Por Agustín Monteverde.-

Un anuncio de reforma tributaria a diez días de un contundente triunfo electoral constituía una oportunidad espléndida para presentar un cambio audaz, que renovase el aire y transmitiera a los diferentes actores políticos la elección de un rumbo cada vez más claro y más firme.

No fue el caso.

Anunciar una reducción de la carga fiscal equivalente a 1,5% del PBI en un plazo de 5 años es una mejora minúscula y marca un ritmo extremadamente lerdo. Implica que viviremos muchos años más soportando un extenuante peso fiscal.

Da la sensación que el gradualismo va a ser mayor con aquellos puntos del proyecto que aligeran la carga y que los que la aumentan se aplicarán con mayor celeridad.

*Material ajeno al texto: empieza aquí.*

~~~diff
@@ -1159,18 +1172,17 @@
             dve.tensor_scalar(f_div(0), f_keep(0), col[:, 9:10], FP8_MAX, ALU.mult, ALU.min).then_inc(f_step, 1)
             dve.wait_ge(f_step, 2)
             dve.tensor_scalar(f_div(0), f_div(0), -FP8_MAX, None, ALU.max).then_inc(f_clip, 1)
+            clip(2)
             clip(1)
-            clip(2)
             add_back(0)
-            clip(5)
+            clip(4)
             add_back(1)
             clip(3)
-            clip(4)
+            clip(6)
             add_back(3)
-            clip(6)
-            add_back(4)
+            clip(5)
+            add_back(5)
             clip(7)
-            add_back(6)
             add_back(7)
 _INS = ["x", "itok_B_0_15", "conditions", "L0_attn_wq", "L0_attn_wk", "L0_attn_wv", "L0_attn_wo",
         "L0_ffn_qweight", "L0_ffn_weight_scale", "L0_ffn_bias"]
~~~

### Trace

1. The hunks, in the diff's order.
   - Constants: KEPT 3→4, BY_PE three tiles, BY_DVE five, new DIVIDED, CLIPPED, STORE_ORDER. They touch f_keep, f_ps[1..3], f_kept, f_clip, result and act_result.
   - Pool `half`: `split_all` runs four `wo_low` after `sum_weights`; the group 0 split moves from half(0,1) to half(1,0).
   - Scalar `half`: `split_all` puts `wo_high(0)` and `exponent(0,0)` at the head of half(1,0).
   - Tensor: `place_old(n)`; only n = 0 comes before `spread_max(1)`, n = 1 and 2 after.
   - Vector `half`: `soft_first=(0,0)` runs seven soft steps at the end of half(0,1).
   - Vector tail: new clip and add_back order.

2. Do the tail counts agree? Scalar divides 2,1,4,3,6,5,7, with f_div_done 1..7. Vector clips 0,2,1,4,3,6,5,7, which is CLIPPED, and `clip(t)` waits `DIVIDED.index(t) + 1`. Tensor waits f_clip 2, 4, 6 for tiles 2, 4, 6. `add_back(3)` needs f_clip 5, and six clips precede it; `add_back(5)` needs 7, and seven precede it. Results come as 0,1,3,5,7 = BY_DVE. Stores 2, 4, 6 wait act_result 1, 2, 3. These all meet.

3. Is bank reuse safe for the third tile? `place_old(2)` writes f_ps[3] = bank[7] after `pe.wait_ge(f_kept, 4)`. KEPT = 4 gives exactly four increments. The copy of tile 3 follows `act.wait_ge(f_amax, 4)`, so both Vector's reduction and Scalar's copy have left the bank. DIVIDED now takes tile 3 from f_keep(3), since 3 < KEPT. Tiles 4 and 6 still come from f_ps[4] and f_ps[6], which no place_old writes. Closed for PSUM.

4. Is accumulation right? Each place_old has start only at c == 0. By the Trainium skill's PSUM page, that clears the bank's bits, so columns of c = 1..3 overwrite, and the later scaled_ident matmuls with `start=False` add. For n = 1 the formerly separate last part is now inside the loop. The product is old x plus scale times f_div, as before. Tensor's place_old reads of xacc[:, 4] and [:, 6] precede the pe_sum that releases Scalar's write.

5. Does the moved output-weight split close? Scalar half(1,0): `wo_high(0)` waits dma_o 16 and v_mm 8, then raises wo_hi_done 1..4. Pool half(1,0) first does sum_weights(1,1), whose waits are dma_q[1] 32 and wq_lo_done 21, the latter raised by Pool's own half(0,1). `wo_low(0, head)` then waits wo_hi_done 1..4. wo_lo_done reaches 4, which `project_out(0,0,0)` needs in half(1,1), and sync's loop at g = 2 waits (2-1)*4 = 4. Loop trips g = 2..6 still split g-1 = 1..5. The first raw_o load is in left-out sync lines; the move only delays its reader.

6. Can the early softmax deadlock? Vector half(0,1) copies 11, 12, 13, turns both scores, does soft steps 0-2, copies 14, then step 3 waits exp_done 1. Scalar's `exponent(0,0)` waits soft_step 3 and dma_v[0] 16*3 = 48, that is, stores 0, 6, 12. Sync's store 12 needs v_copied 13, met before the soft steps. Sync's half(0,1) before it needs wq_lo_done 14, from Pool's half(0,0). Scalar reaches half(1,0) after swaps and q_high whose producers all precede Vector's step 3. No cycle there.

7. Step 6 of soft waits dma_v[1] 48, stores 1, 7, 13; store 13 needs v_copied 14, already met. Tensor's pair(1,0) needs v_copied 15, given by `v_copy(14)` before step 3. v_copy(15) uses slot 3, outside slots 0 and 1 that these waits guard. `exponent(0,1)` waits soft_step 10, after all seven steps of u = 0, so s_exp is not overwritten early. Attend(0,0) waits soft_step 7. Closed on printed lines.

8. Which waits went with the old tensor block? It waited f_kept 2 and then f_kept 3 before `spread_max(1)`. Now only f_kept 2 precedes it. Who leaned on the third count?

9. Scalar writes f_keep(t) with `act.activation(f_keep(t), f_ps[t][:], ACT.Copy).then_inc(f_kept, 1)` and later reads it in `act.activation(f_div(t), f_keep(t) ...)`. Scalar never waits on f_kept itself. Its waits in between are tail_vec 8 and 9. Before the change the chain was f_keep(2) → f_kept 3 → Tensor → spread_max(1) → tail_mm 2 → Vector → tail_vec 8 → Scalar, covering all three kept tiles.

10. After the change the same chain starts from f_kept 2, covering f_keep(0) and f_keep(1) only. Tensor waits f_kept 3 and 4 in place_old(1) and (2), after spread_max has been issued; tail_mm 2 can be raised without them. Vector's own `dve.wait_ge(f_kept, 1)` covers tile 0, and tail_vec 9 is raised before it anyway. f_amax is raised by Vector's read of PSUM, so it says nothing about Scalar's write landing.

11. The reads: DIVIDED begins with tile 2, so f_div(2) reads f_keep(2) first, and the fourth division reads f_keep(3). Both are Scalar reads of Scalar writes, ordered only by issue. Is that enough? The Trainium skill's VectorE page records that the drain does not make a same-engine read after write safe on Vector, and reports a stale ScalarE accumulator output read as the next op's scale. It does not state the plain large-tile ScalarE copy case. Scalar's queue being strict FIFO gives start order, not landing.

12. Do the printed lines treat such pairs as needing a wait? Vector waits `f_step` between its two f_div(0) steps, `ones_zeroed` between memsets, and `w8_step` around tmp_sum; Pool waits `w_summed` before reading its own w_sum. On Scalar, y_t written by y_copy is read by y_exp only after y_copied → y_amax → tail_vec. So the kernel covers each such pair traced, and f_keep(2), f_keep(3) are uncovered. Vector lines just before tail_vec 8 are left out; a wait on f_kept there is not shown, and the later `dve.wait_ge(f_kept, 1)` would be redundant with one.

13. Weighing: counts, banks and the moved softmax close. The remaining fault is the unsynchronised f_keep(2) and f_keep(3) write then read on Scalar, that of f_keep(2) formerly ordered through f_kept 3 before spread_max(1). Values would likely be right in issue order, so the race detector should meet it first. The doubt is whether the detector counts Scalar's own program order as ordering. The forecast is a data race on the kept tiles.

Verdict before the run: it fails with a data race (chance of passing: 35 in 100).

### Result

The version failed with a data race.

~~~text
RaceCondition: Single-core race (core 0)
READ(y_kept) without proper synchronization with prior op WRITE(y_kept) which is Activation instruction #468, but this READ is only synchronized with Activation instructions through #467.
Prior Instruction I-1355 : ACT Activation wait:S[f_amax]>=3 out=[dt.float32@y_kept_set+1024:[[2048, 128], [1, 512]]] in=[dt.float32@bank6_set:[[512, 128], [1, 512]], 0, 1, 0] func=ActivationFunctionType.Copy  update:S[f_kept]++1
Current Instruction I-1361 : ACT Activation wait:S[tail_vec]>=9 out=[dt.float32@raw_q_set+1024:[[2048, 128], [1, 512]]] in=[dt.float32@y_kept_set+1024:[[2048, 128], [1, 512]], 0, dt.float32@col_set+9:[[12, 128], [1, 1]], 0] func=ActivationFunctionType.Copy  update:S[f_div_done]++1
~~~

Beneficiados -si los hay- podrán ser algunos sectores industriales -claramente, no el de bebidas alcohólicas ni el de gaseosas- pero para las familias significará más presión.

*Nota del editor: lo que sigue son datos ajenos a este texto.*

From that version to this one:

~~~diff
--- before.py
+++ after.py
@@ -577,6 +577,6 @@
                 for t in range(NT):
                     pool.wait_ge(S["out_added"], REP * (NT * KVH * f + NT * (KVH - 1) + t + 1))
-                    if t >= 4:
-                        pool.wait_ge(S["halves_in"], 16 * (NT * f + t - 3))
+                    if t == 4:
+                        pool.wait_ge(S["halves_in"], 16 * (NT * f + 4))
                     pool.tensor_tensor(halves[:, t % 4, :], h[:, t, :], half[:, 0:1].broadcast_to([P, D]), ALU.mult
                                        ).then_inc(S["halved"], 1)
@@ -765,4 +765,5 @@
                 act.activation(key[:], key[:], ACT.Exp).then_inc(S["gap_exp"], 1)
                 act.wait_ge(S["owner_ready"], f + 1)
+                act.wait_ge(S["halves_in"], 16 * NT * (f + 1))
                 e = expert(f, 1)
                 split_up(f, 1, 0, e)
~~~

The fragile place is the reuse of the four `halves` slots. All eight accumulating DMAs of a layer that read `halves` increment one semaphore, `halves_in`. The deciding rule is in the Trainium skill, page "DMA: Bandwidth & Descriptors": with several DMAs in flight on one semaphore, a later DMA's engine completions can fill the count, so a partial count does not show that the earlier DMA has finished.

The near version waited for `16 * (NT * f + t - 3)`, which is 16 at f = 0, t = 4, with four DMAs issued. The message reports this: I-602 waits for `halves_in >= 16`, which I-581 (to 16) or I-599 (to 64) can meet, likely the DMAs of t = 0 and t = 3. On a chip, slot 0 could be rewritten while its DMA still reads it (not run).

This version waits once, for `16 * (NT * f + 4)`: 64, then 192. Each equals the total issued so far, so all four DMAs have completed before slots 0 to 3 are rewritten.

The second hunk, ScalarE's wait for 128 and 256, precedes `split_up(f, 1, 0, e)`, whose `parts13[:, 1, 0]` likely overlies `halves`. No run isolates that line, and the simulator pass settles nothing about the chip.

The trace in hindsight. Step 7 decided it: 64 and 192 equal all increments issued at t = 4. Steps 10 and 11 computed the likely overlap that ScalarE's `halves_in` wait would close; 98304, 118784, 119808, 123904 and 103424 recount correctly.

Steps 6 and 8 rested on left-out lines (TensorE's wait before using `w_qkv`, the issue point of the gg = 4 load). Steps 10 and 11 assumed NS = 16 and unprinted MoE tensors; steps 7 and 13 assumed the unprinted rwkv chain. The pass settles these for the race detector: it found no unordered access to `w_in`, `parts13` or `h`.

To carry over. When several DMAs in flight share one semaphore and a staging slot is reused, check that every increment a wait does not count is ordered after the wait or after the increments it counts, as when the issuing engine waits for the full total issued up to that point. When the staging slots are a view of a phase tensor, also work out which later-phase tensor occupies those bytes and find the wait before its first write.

Nadie puede aducir que me despreocupe el desequilibrio fiscal pero creo que se desperdició una oportunidad de hacer una reducción de carga tributaria que tuviera alguna significación, aun cuando no se bajase el gasto. Por ejemplo, reduciendo 3 puntos el IVA y equilibrando la situación de los autónomos, que seguirán ‹aun con los cambios introducidos‹ padeciendo más carga impositiva que los asalariados. Dado que la elevada presión fiscal nos ubica ya en torno a los máximos de la curva de Laffer, un recorte, modesto pero que se hiciera sentir, podía generar recursos adicionales por la revitalización de la actividad y la menor elusión resultantes. Un alivio sensible tendría un efecto beneficioso en la inversión y en el consumo. Por el contrario, si el aligeramiento no se nota o ‹peor aún‹ la carga terminase aumentando, la incipiente recuperación de la actividad podría malograrse.

Si la dinamización de la economía y consiguiente mejora en la recaudación que provocase la rebaja de carga fiscal no alcanzase a compensar los recursos que se dejarían de colectar, la diferencia se podría financiar tomando algo más de deuda. Es preferible endeudarse para bancar una disminución de presión tributaria que devuelva vitalidad a la economía que endeudarse para fumarse los fondos obtenidos en gasto corriente.

Crear el impuesto a la renta financiera es tirarse un tiro en el pie con la esperanza que termine pegando en la cabeza. Encarecerá las inversiones y aumentará el costo del crédito para el sector privado y para el público. Por otra parte, es una traición a los que blanquearon y una nueva muestra de inseguridad jurídica. En definitiva, genera más desconfianza y transmite un peligroso mensaje de insolvencia estatal. Gravar la tenencia de bonos que se colocaron con el status de «exentos de impuestos» es una burla a los inversores.

En las actuales condiciones económicas, el impuesto a la renta financiera constituye un impuesto que no grava rendimientos reales sino pura inflación.

Por otro lado, es tramposo aplicar una alícuota menor a las colocaciones en pesos pero reservarse la facultad de elevarla a la máxima.

Por último, este impuesto genera una odiosa discriminación en contra de los residentes.

En el caso de las personas, de las familias, esta reforma es simplemente más presión fiscal.

Por último, para el sector vitivinícola, que ya venía muy golpeado, el castigo inferido puede resultarle letal. Triste es ver que se pretenda justificar la aplicación de los nuevos impuestos en base a una supuesta defensa de la salud. Si algo es tan dañino, prohibámoslo; si no lo es, dejemos vivir y respetemos al ciudadano. No nos refugiemos en un argumento hipócrita para justificar un nuevo tarascón del Estado al bolsillo de los hogares. Más dañino para la salud de los argentinos es un Estado elefantiásico, desproporcionado, caro y que se dedica a arruinar la vida de quienes lo sostienen con un océano de regulaciones sin sentido.